The insurance business transfer was processed through the UK courts, taking place in accordance with Part VII of the UK's Financial Services and Markets Act 2000. While all the transferring policies were sold in Ireland through Bupa's Irish branch, they were legally underwritten by Bupa, a UK insurance company. Hence, the case was heard in the UK courts rather than through the Irish judicial system.

The transfer process included two court hearings, the involvement of the Financial Services Authority, and appropriate policyholder notification, to ensure that customers were provided with sufficient information on the proposed transfer and its effects. In addition, a report from an independent expert was required.

The role of the independent expert is to express an opinion on the likely effects of the proposed transfer on all affected policyholders, with the court relying on the report produced. The report is also freely available to policyholders. In this case, Grant Thornton, the independent expert, backed the transfer as it was very unlikely that any of the three groups of policyholders privy to the transfer would be adversely affected.

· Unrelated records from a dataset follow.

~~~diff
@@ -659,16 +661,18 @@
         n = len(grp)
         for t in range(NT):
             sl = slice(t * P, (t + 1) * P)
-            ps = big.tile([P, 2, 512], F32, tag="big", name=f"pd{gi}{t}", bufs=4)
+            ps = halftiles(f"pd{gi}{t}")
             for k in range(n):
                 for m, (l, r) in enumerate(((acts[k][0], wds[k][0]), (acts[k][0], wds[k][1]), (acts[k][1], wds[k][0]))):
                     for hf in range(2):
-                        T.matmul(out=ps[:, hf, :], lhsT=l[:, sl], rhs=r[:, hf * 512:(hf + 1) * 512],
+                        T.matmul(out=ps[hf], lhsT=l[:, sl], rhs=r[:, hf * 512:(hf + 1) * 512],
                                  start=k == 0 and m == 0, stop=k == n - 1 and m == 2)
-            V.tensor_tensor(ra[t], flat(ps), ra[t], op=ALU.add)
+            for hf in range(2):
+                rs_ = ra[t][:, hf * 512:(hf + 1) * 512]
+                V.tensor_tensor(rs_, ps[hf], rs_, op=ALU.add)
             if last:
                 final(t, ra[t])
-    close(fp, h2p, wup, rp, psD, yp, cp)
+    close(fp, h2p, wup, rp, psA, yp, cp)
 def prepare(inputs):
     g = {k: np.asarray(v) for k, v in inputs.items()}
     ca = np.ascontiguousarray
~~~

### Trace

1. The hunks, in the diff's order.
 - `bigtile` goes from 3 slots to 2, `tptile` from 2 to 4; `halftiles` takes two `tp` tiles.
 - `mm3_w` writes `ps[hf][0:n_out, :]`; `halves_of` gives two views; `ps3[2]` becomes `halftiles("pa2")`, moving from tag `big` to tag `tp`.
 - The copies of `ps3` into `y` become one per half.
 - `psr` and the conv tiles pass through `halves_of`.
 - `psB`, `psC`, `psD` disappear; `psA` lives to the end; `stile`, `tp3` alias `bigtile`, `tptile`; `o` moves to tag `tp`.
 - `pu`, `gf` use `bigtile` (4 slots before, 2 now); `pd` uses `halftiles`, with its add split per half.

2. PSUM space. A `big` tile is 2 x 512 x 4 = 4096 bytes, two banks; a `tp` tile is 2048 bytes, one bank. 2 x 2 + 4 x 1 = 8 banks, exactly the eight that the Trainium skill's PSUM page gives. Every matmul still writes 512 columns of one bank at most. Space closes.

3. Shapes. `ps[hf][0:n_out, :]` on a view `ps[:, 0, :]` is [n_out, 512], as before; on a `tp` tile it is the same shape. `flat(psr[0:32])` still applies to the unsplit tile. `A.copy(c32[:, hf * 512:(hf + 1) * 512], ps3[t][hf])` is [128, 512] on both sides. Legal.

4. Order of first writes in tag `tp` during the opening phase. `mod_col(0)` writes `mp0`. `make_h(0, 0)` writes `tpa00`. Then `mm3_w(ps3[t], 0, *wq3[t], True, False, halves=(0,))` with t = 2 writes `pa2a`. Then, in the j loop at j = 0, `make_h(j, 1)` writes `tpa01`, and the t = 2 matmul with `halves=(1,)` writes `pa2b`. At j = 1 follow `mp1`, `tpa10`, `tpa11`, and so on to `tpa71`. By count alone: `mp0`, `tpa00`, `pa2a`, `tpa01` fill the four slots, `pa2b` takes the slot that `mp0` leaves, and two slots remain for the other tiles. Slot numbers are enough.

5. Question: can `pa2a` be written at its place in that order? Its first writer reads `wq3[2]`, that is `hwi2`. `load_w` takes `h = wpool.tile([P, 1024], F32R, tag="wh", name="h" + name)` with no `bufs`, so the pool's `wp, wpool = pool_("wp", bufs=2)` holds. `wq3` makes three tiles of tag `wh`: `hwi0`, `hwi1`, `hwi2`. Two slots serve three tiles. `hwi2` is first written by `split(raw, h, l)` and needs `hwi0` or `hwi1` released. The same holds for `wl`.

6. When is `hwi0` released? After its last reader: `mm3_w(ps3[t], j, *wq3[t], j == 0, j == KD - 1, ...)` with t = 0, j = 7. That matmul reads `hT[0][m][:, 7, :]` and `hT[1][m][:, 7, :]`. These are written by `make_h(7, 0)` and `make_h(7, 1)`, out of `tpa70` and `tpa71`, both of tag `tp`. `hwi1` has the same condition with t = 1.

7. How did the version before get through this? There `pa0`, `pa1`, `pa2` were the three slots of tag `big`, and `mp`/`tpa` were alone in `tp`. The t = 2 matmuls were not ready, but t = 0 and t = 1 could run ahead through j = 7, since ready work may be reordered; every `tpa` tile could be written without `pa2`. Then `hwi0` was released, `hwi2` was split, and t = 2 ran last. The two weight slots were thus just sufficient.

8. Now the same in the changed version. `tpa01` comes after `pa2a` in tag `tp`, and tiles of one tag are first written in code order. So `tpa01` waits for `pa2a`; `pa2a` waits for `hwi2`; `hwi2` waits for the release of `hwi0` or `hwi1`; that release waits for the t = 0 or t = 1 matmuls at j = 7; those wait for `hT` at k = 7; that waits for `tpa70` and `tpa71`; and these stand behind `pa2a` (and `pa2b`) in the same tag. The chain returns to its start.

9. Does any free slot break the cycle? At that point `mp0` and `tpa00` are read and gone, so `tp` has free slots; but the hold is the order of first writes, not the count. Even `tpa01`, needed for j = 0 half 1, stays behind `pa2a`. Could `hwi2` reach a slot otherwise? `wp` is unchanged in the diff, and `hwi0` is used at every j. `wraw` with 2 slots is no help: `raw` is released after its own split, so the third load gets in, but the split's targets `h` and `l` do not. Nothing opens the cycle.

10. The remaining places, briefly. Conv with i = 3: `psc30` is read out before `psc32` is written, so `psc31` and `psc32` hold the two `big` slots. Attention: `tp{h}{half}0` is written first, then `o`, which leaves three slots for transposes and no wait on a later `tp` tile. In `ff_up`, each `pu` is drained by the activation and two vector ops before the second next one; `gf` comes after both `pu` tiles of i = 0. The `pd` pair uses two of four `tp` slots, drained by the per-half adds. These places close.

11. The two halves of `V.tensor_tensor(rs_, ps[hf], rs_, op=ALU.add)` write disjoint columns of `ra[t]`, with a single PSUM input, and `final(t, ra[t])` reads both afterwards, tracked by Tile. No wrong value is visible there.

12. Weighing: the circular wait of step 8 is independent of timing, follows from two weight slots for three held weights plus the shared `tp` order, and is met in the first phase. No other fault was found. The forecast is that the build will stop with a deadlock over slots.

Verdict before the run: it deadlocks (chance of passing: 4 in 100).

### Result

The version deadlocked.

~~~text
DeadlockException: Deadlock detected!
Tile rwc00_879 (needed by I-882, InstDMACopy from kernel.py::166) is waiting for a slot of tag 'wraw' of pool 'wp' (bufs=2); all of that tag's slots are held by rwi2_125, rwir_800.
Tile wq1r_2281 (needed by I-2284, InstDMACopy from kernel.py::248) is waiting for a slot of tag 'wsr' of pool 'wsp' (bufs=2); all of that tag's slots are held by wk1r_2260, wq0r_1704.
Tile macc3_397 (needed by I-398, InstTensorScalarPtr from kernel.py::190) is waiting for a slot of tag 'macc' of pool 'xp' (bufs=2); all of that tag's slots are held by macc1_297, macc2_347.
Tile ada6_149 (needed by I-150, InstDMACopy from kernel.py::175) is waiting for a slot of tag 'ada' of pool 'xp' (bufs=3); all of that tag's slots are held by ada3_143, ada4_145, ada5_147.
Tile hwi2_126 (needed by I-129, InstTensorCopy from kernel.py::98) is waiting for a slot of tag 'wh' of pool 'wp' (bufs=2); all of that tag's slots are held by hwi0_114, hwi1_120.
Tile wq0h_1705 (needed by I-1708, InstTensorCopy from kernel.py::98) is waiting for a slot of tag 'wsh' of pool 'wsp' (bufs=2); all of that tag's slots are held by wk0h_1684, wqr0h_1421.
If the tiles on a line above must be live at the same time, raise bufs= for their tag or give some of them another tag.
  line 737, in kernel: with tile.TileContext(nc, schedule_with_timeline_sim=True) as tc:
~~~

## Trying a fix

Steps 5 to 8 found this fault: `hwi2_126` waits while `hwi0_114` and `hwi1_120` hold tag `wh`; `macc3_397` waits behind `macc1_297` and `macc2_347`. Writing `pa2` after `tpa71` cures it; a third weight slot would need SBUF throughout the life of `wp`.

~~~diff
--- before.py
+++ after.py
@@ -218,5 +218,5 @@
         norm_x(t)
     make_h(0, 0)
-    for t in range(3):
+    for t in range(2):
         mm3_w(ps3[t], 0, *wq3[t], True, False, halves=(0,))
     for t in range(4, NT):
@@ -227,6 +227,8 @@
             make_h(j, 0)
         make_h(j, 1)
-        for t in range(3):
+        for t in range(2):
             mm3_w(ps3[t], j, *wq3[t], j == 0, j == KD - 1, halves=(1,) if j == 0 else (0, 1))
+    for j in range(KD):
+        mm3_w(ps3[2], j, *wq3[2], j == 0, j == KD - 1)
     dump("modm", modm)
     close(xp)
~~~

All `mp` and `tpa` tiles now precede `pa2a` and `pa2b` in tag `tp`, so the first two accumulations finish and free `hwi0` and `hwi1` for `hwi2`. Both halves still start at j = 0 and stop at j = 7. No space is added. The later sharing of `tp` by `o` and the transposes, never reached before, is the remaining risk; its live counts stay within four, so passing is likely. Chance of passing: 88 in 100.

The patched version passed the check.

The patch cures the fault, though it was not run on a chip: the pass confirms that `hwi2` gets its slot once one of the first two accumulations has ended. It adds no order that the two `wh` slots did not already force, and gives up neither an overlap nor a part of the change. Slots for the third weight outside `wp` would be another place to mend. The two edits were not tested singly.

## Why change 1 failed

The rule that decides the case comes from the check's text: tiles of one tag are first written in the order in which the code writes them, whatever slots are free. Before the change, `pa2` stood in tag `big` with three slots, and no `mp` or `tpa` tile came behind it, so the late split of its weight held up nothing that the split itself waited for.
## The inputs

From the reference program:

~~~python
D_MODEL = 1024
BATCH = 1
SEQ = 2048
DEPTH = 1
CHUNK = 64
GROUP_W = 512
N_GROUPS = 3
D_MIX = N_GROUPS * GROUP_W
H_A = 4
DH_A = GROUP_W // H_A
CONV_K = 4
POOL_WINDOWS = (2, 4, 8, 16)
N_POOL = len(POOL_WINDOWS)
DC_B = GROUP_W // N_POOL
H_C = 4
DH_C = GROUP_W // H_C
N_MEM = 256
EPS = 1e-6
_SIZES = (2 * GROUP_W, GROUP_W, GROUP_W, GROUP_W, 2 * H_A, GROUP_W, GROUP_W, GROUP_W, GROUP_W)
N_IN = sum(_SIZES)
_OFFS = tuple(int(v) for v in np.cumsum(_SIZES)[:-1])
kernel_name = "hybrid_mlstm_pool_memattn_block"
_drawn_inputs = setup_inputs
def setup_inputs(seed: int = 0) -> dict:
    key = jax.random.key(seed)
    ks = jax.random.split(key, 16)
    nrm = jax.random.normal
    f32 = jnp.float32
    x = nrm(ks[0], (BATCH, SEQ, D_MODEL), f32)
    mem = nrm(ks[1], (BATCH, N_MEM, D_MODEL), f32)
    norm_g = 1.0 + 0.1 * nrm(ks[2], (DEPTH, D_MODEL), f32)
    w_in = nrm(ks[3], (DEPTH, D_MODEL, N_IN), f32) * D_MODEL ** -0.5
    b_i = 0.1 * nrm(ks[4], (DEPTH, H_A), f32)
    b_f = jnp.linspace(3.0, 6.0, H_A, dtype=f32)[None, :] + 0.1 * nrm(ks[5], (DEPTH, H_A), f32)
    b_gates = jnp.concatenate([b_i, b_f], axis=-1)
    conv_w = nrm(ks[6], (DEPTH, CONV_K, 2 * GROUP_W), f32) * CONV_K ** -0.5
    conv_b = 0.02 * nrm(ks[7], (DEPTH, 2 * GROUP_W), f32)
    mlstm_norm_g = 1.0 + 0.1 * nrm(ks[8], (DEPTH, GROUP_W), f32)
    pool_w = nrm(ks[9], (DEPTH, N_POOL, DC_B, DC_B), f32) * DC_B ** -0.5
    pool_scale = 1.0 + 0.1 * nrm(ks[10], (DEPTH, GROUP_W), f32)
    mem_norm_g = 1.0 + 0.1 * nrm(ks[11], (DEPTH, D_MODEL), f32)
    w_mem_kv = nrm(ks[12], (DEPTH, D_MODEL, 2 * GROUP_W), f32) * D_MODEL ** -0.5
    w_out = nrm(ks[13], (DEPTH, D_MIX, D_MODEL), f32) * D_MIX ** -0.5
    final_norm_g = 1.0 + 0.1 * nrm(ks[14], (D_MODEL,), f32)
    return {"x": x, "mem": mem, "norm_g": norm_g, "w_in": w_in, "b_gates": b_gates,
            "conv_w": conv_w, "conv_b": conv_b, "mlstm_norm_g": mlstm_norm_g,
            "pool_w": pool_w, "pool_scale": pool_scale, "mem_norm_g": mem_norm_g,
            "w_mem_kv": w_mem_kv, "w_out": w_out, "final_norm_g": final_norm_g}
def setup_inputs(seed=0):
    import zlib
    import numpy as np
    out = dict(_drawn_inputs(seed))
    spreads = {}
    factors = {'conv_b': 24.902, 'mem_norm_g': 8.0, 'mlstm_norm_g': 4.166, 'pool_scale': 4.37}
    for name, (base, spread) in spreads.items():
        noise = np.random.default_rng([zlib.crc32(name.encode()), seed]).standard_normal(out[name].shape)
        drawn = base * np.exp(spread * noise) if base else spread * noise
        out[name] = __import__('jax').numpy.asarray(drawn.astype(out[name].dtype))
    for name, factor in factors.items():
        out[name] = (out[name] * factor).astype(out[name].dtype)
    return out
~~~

Discussions regarding the insurance business transfer began in early 2007, with the transfer successfully sanctioned by the UK High Court on 30 July, thus enabling both Bupa and Quinn to swiftly implement a key business decision. The business transfer made it possible for Bupa to successfully exit the Irish health insurance market quickly, while safeguarding the interests of its staff and policyholders, whose cover continued uninterrupted after the transfer. This prompt exit also enabled Bupa to focus on new areas and not distract critical management resource on an old business.

At the same time, Quinn was able to make a rapid and credible entry into a new market, allowing it to continue its strategy of diversification of its non-life operations, while demonstrating its future commitment to the Irish health insurance market.

Notwithstanding the successful business transfer, Bupa continued to challenge RES in the courts due to its exposure to potential liabilities under the scheme during the period prior to the transfer. Its latest appeal to the European Court of First Instance was deemed unsuccessful on 12 February. However, there remain several appeals and judicial reviews pending in the Irish courts, on behalf of both Bupa and Quinn, so this state of play is still to be settled.

- Stuart Shepley is head of the finance, actuarial and risk team within Grant Thornton's financial services group.

IRISH INSURANCE MARKET KEY PRINCIPLES

Community rating: For a given level of cover the same premium rate must be charged, regardless of age, sex or health status (bar several exceptions).

Open enrolment: Anyone who wishes to purchase health insurance must be accepted for cover, regardless of age, sex or health status.

Lifetime cover: All insurance contracts must be accepted for renewal, regardless of factors such as age, risk status and claims history. Insurers are able to decline to renew insurance contracts only if the customer has made a fraudulent representation or the insurer ceases to write health insurance business in Ireland.

Maximum waiting periods: There are maximum waiting periods that have been prescribed by law. These vary depending on the customer's age and whether the specific condition is pre-existing.

Minimum benefit level: All insurance contracts must provide benefits above a prescribed minimum level, as set out in the Health Insurance Act 1994. The basic benefit requirements involve a minimum scope of coverage without restriction or standardising.